**Activity:** Report how many lines of the data contain the string "cycle". Add nothing.

**Data to process:**
:::

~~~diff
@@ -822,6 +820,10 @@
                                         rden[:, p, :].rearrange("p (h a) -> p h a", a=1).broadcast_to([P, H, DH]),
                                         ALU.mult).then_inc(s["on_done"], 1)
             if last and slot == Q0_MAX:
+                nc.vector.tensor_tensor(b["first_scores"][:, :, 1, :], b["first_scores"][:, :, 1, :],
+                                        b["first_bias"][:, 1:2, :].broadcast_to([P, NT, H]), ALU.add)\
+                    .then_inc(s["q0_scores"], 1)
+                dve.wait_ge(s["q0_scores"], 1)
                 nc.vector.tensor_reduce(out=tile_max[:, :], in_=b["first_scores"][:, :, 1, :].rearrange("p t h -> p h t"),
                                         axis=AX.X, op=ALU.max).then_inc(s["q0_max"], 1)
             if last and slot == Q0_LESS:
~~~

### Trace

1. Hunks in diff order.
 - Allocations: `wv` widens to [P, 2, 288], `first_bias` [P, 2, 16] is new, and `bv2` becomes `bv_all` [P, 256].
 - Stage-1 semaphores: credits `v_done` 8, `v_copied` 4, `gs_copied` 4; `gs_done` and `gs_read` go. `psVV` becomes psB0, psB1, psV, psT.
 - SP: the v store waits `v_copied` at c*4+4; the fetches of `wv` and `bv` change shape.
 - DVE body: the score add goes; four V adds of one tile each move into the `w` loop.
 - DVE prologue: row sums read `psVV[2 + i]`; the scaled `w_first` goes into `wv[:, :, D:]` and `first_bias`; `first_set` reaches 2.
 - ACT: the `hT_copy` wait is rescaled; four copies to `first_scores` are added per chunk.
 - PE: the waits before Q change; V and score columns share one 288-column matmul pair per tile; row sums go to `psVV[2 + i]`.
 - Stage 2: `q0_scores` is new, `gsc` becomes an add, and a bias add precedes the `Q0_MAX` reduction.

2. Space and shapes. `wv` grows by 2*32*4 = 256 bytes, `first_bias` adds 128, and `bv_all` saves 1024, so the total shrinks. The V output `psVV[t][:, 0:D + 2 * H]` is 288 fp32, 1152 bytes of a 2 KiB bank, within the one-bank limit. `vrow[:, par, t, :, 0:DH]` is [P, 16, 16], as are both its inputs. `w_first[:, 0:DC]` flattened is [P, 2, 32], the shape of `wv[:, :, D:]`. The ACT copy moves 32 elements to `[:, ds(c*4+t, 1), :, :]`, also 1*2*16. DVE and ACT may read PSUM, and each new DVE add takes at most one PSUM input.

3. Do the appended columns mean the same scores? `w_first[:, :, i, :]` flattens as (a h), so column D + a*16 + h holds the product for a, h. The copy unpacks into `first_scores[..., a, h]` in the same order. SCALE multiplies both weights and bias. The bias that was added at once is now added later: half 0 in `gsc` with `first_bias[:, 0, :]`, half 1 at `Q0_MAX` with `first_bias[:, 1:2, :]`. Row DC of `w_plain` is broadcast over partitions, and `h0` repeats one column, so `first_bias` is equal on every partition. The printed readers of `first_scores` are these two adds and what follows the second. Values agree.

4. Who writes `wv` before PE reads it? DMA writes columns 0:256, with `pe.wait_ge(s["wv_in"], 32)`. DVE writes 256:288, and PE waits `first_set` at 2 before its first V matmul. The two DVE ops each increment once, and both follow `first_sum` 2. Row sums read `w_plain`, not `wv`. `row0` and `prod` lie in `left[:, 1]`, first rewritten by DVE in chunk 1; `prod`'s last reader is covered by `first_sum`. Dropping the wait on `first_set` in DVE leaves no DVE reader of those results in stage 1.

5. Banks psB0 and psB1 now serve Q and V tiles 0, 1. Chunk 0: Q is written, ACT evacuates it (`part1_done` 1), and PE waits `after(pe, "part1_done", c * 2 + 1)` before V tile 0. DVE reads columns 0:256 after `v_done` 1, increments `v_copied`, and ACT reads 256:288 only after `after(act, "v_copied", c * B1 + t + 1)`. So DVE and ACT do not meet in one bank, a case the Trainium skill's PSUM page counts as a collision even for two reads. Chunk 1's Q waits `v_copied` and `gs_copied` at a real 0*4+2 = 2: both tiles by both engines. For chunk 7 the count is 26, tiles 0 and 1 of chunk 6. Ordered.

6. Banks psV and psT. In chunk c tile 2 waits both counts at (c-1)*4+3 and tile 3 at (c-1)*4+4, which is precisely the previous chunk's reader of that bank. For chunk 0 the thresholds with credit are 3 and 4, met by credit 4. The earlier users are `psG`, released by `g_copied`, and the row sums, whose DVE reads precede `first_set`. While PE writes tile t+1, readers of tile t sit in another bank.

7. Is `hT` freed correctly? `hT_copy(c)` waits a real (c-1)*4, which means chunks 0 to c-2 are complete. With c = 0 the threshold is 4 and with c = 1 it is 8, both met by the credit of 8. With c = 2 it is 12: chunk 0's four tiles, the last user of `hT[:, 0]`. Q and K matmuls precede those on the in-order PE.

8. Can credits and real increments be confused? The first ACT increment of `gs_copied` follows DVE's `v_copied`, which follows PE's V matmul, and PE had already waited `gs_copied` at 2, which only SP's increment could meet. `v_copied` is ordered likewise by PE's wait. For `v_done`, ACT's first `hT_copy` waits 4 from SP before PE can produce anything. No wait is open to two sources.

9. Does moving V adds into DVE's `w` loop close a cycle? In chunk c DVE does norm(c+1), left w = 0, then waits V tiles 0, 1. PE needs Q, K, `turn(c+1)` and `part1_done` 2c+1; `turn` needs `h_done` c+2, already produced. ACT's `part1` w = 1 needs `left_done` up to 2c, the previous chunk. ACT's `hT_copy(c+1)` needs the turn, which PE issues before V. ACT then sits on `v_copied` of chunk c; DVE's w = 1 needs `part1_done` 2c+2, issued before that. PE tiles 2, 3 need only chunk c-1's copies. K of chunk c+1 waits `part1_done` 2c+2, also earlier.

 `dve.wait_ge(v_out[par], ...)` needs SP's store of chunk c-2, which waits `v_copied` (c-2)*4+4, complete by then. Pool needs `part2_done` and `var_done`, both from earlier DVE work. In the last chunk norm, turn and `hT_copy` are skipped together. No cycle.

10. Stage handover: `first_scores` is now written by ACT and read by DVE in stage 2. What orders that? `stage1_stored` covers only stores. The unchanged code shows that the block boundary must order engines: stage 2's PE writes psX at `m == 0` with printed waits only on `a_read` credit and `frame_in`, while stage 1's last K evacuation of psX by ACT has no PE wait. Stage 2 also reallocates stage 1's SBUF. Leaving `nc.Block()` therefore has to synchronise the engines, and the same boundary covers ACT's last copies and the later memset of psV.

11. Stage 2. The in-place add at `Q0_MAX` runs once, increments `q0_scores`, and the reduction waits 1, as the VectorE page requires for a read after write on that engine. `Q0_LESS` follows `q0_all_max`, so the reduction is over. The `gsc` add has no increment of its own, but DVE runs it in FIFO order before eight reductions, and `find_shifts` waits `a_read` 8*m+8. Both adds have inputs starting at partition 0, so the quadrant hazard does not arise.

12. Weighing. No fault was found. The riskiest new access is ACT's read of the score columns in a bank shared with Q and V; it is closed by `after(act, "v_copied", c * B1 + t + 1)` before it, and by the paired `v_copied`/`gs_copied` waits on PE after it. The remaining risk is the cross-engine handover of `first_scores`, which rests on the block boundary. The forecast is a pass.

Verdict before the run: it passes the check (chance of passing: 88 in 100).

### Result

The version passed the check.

:::

**Expected output:** 2